Pursuant to its ongoing Disclosure Framework project, the Financial Accounting Standards Board (“FASB” or “Board”) will issue an Exposure Draft this summer (2016) of a proposed Accounting Standards Update (ASU) intended to improve income tax disclosure requirements under ASC 740, Income taxes. The objective of the FASB’s Disclosure Framework project is to improve the effectiveness of disclosures in the notes to financial statements by clearly communicating the information that is most important to users. Income Tax disclosures included in ASC 740-10-50 is one of four topics the FASB is currently evaluating for disclosure improvements.

At a meeting held June 8th, the FASB reviewed and finalized its prior tentative decisions on income tax disclosures reached during five previous meetings on the topic (four previous meetings held throughout 2015 and one meeting held on March 23rd, 2016). Following the June 8th meeting, the Board directed its staff to draft an Exposure Draft of an ASU containing all the final decisions, as summarized below, for a comment period of 60 days, or ending on September 30th, 2016, whichever is longer.

The FASB also decided to require a prospective transition for all proposed changes to income tax disclosures.


Details

Proposed Decisions To Be Included In The Exposure Draft:

Definition Change - Public Business Entities

The current disclosure requirements under ASC Topic 740 are differentiated by public and nonpublic entities, terms which have various definitions for purposes of Topic 740. In December 2013, the FASB amended the Master Glossary to add the definition of a “public business entity,” which uses the same definition for all applicable Topics. This addition to the Master Glossary did not affect existing requirements, but rather was meant to be used by the Board in specifying the scope and effective date of future financial accounting and reporting guidance and disclosure requirements.1

During the June 8th meeting, the Board decided to replace the term “public entity” with the term “public business entity” throughout Topic 740 in accordance with ASU 2013-12. As a result, disclosures required under Topic 740 will be applicable based upon whether a company is a public business entity or an entity other than a public business entity (there is no separate definition for a non-public business entity), rather than whether an entity is a public entity or a non-public entity as currently defined in Topic 740.

BDO Observation: This change is not expected to have a significant impact on most entities currently classified as nonpublic entities. Additionally, some entities currently subject to the public requirements will now fall outside of the definition of public business entity. For more details see the definitions provided in Appendix I.

Changes in Tax Law (applicable to all entities)

The Board decided that income tax disclosures should include a qualitative disclosure when a tax law has been enacted in the current period that is probable2 to have an effect on the reporting entity in a future period. The purpose of this disclosure is to assist users in assessing changes in tax laws that would have an effect on future cash flows. During the staff outreach, feedback from stakeholders was mostly positive regarding this new disclosure requirement, however some expressed concern over the potentially large number of disclosures that would be mandated.
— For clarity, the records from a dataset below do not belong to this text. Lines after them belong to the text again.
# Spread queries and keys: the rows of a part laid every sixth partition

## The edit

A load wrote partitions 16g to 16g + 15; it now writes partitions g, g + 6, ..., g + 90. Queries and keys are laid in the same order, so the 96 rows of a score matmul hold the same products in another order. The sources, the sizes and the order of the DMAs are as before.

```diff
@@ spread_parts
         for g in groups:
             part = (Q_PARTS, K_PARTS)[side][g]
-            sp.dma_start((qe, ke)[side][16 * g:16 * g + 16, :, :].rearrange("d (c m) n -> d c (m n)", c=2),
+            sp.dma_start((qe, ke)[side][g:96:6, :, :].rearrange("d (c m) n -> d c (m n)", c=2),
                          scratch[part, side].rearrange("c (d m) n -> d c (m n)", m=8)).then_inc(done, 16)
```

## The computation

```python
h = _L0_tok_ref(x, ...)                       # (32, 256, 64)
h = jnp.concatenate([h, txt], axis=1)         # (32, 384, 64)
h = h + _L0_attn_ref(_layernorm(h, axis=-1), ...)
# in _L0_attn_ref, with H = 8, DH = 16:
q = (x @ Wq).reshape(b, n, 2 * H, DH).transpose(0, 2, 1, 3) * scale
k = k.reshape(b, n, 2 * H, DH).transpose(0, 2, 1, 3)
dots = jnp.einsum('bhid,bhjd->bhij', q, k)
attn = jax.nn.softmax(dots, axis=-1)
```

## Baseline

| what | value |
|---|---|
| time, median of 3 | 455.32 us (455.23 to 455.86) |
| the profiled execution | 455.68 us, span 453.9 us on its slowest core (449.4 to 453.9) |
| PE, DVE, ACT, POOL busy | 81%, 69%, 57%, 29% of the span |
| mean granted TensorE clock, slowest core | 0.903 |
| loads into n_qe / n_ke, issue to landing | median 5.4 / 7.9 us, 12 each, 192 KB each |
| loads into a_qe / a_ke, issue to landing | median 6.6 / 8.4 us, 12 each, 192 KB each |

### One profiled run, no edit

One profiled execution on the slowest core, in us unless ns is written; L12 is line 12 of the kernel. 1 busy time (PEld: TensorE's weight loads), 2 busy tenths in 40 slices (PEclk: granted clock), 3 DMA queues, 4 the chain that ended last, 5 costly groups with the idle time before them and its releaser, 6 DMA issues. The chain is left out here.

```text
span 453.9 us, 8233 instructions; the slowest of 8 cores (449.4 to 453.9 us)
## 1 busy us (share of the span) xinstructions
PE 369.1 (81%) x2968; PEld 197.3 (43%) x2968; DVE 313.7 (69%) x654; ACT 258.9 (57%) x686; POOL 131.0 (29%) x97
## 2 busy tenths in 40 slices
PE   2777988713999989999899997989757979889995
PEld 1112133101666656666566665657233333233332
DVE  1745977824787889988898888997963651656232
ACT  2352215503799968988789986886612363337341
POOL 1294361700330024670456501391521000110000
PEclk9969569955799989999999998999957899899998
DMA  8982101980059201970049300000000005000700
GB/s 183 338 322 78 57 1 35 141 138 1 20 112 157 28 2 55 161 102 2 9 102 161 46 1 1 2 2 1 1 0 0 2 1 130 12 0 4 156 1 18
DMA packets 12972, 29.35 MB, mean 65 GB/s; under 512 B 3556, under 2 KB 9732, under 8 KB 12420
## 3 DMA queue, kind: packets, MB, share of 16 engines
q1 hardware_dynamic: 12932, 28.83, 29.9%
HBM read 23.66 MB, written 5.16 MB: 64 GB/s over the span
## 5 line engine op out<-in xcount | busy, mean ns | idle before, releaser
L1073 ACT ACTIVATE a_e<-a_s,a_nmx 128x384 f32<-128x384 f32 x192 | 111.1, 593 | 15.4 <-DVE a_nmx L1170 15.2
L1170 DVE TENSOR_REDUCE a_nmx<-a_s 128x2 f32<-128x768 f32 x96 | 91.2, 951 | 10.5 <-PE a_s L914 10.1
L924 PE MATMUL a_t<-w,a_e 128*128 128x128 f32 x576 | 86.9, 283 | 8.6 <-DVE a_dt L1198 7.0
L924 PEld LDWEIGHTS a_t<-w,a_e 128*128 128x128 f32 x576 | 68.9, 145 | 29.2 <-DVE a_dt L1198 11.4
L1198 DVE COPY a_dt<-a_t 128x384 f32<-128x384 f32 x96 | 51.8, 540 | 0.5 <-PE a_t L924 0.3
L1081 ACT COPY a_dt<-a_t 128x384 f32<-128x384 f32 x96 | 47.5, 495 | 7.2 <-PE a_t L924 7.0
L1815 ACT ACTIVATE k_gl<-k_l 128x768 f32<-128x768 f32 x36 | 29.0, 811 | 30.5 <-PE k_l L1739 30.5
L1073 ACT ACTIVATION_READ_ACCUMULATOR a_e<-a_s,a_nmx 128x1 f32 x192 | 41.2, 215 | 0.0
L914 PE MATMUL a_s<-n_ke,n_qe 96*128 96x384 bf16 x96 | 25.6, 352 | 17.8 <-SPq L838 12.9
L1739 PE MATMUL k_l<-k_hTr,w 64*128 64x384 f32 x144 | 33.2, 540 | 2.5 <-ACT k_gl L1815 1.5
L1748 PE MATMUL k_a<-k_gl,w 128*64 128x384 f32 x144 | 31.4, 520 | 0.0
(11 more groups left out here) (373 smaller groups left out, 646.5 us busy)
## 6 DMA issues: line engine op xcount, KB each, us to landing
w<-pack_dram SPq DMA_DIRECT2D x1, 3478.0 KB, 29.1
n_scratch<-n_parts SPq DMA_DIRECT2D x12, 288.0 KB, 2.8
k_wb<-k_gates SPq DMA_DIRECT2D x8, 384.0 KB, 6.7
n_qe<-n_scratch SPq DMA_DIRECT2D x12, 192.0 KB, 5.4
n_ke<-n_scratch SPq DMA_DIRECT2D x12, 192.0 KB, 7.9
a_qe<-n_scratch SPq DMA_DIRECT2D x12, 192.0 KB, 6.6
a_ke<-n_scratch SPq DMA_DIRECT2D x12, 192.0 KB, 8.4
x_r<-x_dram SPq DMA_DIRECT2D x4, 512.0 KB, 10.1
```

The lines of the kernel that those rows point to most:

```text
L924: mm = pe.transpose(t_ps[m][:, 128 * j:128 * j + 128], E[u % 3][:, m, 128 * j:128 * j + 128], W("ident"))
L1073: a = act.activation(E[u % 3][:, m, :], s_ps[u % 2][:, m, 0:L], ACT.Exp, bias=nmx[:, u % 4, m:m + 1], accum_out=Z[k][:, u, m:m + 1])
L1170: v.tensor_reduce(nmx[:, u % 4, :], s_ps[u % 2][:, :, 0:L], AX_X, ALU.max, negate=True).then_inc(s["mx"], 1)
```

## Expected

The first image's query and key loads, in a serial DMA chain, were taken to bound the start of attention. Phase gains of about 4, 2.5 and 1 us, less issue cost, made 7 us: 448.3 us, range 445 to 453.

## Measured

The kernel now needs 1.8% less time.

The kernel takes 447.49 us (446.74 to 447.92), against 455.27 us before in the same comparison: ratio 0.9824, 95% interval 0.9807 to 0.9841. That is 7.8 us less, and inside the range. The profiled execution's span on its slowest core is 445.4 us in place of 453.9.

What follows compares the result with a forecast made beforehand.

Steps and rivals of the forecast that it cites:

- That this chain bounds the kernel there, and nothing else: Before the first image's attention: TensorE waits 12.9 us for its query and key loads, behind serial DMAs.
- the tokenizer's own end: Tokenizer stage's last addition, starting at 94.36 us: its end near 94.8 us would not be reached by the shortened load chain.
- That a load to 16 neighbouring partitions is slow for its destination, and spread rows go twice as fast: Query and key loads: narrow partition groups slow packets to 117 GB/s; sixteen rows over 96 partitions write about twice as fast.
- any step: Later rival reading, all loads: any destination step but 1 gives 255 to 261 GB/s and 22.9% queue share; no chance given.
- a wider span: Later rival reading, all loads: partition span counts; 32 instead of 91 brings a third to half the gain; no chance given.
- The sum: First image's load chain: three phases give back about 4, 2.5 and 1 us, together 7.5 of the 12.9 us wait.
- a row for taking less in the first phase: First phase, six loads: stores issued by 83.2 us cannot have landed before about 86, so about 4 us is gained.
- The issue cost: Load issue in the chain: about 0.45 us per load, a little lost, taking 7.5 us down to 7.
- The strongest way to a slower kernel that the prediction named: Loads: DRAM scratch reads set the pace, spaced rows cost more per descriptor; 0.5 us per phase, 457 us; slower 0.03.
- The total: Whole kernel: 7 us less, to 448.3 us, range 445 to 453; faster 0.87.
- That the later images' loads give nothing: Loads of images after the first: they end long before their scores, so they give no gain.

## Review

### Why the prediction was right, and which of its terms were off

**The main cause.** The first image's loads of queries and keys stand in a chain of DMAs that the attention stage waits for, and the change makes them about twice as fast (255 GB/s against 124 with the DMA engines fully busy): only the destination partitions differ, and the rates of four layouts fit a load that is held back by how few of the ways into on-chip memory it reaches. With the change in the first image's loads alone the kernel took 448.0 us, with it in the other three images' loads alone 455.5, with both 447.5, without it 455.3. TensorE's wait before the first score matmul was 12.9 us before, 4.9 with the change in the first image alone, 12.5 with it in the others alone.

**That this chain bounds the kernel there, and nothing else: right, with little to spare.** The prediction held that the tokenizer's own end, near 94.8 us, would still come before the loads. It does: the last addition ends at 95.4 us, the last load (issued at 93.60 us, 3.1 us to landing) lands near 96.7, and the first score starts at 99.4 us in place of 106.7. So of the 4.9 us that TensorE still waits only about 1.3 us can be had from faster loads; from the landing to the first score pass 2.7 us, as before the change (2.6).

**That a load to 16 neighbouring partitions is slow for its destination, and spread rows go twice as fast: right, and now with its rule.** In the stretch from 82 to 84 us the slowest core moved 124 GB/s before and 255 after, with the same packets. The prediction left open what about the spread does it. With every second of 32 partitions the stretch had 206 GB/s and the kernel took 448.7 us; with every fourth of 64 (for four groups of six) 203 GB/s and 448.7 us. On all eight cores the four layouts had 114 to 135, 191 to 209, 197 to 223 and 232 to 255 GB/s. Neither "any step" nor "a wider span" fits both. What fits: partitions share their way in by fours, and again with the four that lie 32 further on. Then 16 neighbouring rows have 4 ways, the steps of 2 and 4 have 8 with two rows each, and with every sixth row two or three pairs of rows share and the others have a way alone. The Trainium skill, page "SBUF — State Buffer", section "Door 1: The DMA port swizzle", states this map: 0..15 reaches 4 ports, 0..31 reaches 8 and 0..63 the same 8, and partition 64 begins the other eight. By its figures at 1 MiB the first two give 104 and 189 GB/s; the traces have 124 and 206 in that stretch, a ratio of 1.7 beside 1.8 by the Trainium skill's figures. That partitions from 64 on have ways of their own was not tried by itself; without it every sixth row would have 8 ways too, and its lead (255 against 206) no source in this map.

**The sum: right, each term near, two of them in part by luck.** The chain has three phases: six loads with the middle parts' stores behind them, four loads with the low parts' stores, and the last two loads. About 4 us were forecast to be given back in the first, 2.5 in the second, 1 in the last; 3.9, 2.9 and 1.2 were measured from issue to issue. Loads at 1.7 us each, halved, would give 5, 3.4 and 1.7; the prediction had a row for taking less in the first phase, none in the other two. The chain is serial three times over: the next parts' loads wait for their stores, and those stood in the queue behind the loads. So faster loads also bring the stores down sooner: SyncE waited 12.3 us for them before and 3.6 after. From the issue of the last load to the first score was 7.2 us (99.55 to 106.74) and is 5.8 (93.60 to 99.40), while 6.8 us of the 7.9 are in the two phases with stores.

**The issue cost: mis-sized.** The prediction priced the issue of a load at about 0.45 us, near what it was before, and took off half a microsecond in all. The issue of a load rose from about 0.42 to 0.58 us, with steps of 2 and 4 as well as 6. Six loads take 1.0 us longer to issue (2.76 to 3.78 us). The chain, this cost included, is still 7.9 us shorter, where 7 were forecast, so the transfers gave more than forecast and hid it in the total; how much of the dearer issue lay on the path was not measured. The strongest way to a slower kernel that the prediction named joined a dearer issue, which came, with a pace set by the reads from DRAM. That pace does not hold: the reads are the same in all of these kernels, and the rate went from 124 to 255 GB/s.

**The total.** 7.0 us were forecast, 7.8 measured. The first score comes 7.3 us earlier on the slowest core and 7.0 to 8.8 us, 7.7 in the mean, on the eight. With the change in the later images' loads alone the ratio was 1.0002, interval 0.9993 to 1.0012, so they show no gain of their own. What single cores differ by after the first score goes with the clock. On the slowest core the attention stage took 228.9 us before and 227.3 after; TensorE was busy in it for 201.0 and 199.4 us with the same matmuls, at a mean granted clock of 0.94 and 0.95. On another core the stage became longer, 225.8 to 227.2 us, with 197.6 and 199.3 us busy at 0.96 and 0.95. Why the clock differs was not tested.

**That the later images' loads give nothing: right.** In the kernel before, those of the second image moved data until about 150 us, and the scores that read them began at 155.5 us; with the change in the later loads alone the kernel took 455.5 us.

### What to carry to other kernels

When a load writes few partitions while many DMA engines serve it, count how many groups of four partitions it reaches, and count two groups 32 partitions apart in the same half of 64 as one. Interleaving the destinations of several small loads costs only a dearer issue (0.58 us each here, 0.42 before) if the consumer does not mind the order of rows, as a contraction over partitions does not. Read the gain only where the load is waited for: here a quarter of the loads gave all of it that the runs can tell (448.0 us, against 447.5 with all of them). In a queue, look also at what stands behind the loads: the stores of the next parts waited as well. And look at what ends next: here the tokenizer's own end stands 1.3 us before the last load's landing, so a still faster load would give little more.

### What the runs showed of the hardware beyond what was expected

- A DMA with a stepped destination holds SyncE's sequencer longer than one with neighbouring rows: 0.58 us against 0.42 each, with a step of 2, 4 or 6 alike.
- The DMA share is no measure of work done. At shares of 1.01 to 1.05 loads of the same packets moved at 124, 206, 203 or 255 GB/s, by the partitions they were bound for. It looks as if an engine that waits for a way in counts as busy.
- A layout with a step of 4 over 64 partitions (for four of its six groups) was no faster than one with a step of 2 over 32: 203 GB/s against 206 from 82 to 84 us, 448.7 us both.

The FASB resolved this concern saying that only those changes in tax law which are probable to have a material effect on the entity are required to be disclosed. The disclosure is to apply to all entities.

BDO Observation: This proposal goes beyond the current requirement in ASC 740-10-50-9(g) to disclose, in the financial statements or notes thereto, the significant components of income tax expense related to continuing operations, which might include adjustments to deferred tax liabilities or assets for enacted changes in tax laws. However, this proposed disclosure requirement stops short of requiring quantitative disclosure of the nature and magnitude of the effect on future periods’ income taxes.

Changes in Assertion Related to Undistributed Foreign Earnings (applicable to all entities)

The Board decided that entities should be required to disclose the amount of, and an explanation for, any change in assertion about the temporary difference for the cumulative amount of investments associated with undistributed foreign earnings that are no longer asserted to be essentially permanent in duration. 

This includes corresponding disclosure requirements regarding changes in the other direction – i.e., that investments associated with undistributed foreign earnings for which a deferred tax liability is recognized are now asserted to be essentially permanent in duration which leads to the de-recognition of the outside basis deferred tax liability. That is, the disclosure covers changes in assertions in both directions.

The Board decided to require public business entities and all other entities (i.e., private) to make this disclosure.

BDO Observation: This decision is in response to feedback from users requesting more information on indefinitely reinvested foreign earnings. This proposed disclosure goes beyond existing disclosure requirements in paragraph 740-30-50-2(b) to disclose the cumulative amount of the temporary difference related to investments in foreign subsidiaries. That is, this proposed incremental disclosure focuses on the changes (increases and decrease) in the cumulative temporary difference.     
  
Cash, Cash Equivalents, Marketable Securities (Liquid Assets) Held by Foreign Subsidiaries (applicable to all entities)

The Board also decided to require disclosure of the aggregate of cash, cash equivalents, and marketable securities held by all foreign subsidiaries. It should be noted that loans (inter-company or otherwise) are not included in the list of liquid assets to be disclosed. The term ‘cash equivalents’ refers to short-term, highly liquid investments that have the following characteristics: (a) they are readily convertible to a known amount of cash, and (b) they are nearing maturity and present insignificant risk of changes in value because of changes in interest rates.3 Examples of cash equivalents are Treasury bills, commercial paper, and money market funds with original maturity of generally three months or less. 
  
The Board received feedback from users requesting additional information to better understand the sustainability of an entity’s tax rate and the quality of its earnings. ASC 740-30-50-2(c) requires disclosure of the amount of the unrecognized deferred tax liability for temporary differences related to investments in foreign subsidiaries and foreign corporate joint ventures that are essentially permanent in duration if determination of that liability is practicable or a statement that determination is not practicable. Most companies chose to issue a statement under ASC 740-30-50-2(c) that such disclosure is not practicable. In response, the FASB believes that this proposed disclosure would act as one data point which, taken together with other proposed disclosures, would give users of financial statements a better understanding of the timing and amount of future cash flows from accumulated foreign income.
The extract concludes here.